Non rivela nessun arcano la ricerca del Censis dal titolo “La composizione sociale dopo la crisi”, che dipinge un quadro sconcertante e che poco lascia sperare per il futuro del Belpaese. Una Pubblica Amministrazione che non funziona o, se funziona, funziona male perché incastrata nel sistema del “regalino”, del “favore”, dell’”amico” , della “spintarella” e della “mazzetta extra” da recuperare di qua e di là. A dare credibilità a queste dicerie, che spesso siamo abituati a sentire, sono i dati della ricerca portata avanti dall’Istituto presieduto dal Dr. De Rita. Ammonterebbe a 800 mila il numero degli italiani che sono ricorsi all’espediente del “regalino” ad un dipendente della Pubblica Amministrazione, cifra che effettua un vorticoso salto in alto e arriva a toccare i 4,2 milioni, se si contano tutti coloro che per un motivo o per un altro, come l’accelerazione di una pratica o la concessione di un’autorizzazione non proprio regolamentare, sarebbero ricorsi a qualche conoscenza qualche conoscenza. Si tratta di cifre da spavento, che ben evidenziano lo spaccato dell’Italia dei nostri giorni e ne rivelano la duplicità: in pubblico sono tutti pronti a gridare contro il politico o il dirigente che chiede favori per se stesso o per la propria famiglia (il caso del Ministro Lupi è solo l’ultimo di una lunga serie), e poi, in privato, sono tutti pronti o quasi a emularlo, a chiedere favori a destra e a manca, ovviamente nei limiti delle proprie possibilità. Molte volte, tuttavia, il ricorso a questi mezzi poco ortodossi, ma probabilmente necessari, è giustificato da una effettiva inefficienza e una macchinosità della Pubblica Amministrazione. La ricerca del Censis descrive un sistema pubblico che non agevola affatto il cittadino ma che spesso ne diventa nemica. Dati alla mano, il 63,5% degli italiani si ritiene insoddisfatto dal funzionamento della macchina pubblica, il 21,5% dichiara addirittura che questa sia peggiorata rispetto agli anni precedenti.

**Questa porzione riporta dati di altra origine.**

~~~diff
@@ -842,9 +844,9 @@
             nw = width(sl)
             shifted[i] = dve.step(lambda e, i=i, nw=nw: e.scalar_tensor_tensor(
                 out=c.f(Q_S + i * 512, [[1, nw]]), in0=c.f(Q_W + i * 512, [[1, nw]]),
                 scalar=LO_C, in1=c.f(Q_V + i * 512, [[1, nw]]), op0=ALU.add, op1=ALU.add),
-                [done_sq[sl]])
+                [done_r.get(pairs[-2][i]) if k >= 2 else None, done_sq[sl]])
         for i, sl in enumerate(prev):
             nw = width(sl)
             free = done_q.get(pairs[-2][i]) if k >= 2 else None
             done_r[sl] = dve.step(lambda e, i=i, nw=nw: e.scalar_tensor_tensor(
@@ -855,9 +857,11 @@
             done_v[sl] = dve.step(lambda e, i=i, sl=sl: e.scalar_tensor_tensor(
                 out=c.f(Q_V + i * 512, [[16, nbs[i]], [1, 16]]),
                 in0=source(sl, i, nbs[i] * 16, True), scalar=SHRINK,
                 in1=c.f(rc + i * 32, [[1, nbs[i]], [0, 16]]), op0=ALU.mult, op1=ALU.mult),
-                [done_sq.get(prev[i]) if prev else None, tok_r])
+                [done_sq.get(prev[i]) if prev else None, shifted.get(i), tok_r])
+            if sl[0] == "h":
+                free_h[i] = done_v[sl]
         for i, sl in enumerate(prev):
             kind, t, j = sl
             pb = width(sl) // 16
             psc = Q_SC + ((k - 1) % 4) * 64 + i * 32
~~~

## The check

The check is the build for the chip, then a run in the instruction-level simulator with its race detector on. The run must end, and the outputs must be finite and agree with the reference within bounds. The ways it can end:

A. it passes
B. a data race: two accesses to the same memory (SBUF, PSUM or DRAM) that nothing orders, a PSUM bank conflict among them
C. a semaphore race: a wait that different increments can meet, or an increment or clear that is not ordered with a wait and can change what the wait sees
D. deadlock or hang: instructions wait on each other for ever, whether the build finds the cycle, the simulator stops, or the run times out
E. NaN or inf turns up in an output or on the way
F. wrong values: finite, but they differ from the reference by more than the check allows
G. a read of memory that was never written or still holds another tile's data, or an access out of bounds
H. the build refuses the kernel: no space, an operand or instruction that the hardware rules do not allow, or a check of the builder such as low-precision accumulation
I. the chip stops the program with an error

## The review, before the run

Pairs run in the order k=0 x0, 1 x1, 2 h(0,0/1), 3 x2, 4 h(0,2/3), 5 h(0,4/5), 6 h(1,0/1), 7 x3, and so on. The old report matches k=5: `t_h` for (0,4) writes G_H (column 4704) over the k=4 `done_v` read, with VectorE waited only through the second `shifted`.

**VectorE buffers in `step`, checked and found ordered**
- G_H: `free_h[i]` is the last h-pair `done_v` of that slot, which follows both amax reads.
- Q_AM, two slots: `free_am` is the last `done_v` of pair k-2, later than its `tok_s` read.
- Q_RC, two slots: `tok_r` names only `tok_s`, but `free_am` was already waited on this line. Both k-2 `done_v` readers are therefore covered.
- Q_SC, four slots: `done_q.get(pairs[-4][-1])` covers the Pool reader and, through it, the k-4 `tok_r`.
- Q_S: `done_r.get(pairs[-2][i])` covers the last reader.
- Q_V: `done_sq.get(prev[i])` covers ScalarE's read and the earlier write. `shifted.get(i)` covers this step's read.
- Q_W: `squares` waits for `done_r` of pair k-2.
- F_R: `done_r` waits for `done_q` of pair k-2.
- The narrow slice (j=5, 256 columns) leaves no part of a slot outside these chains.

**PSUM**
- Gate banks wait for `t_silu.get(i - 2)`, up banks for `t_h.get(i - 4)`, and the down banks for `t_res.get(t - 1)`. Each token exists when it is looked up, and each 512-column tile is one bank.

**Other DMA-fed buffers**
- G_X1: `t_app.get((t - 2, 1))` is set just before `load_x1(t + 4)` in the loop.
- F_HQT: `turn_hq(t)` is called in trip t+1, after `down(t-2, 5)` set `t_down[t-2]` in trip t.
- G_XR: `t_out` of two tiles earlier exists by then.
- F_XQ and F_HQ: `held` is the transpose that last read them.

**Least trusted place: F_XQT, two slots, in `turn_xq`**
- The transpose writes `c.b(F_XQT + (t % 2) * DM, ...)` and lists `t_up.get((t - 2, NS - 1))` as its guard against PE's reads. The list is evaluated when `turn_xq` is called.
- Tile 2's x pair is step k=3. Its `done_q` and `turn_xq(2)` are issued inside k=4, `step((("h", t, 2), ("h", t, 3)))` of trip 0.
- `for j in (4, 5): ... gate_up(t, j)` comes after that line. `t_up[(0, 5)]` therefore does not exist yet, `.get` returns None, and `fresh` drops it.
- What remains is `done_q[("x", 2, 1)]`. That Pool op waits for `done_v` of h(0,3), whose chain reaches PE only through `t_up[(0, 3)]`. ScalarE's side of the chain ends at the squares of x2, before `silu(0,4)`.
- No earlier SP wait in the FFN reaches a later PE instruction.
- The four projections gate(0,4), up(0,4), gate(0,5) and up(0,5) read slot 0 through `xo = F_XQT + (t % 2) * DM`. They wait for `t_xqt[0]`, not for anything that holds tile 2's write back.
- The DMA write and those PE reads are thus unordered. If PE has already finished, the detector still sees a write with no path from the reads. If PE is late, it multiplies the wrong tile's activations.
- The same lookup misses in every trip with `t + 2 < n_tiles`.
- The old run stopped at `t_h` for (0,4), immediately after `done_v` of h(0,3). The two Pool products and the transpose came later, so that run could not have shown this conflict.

Come superare questo impasse? Il 34,7% degli italiani ha dichiarato la necessità di assumere dirigenti giovani, dinamici e capaci di organizzare le cose in modo migliore e più efficiente; il 22,1% chiede che i dipendenti pubblici siano licenziabili allo stesso modo di coloro che lavorano nel privato, mentre il 19,3% chiede che i più meritevoli vengano pagati meglio. Aprire le porte al merito e chiudere o socchiudere quelle dei favoritismi e delle raccomandazioni, questo è quello che si augurano i cittadini italiani. Auspicano un servizio pubblico più efficiente, più limpido, più giusto, più snello e più veloce. Un’utopia? Chi pùo dirlo!

Stando ai dati si riscontra una sorta di ripresa dell’economia italiana nell’ultimo anno: sono oltre un milione le società di capitali attive definite nel rapporto “le più robuste e strutturate nell’universo di 5,2 milioni di imprese italiane complessive, quelle in grado di attirare risorse e mettersi in marcia verso la ripresa”. Queste società sono aumentate del 105% tra il 2000 e il 2014 e del 33,5% anche negli anni di crisi 2007-2014. E ci sono 212.000 imprese esportatrici e soggetti economici che per crescere decidono di internazionalizzarsi e fare business all’estero), per un valore dell’export pari nell’ultimo anno a 380 miliardi di euro, avvantaggiato anche dal calo dell’euro e dal crollo del prezzo del petrolio. Gli effetti positivi riguardano soprattutto il settore della ristorazione, a seguire quello del commercio e poi quello dei servizi alle imprese. Purtroppo però questa “ripresa economica” non è accompagnata da un miglioramento della situazione sociale, la ricerca infatti denuncia un grossa emergenza: 615 mila sarebbero i posti di lavoro persi durante questo periodo di crisi, di conseguenza risulta un forte aumento del precariato. Facendo un’indagine sugli assunti del 2013 risulta che: il 60,2% è stato assunto con contratto a tempo determinato (nel 2007 erano il 51,3%). I precari sono stati quelli più colpiti dalla crisi avendo subito licenziamenti e ritrovandosi a casa da un giorno all’altro per mancato rinnovo del contratto di lavoro. Ora che si annuncia la ripresa, gli italiani dicono no a ogni forma di precariato. Per il 67,5% pagare meno o dare meno tutele a chi entra nel mercato del lavoro non è giusto, perché “si creano fasce di lavoratori penalizzati e facilmente ricattabili”.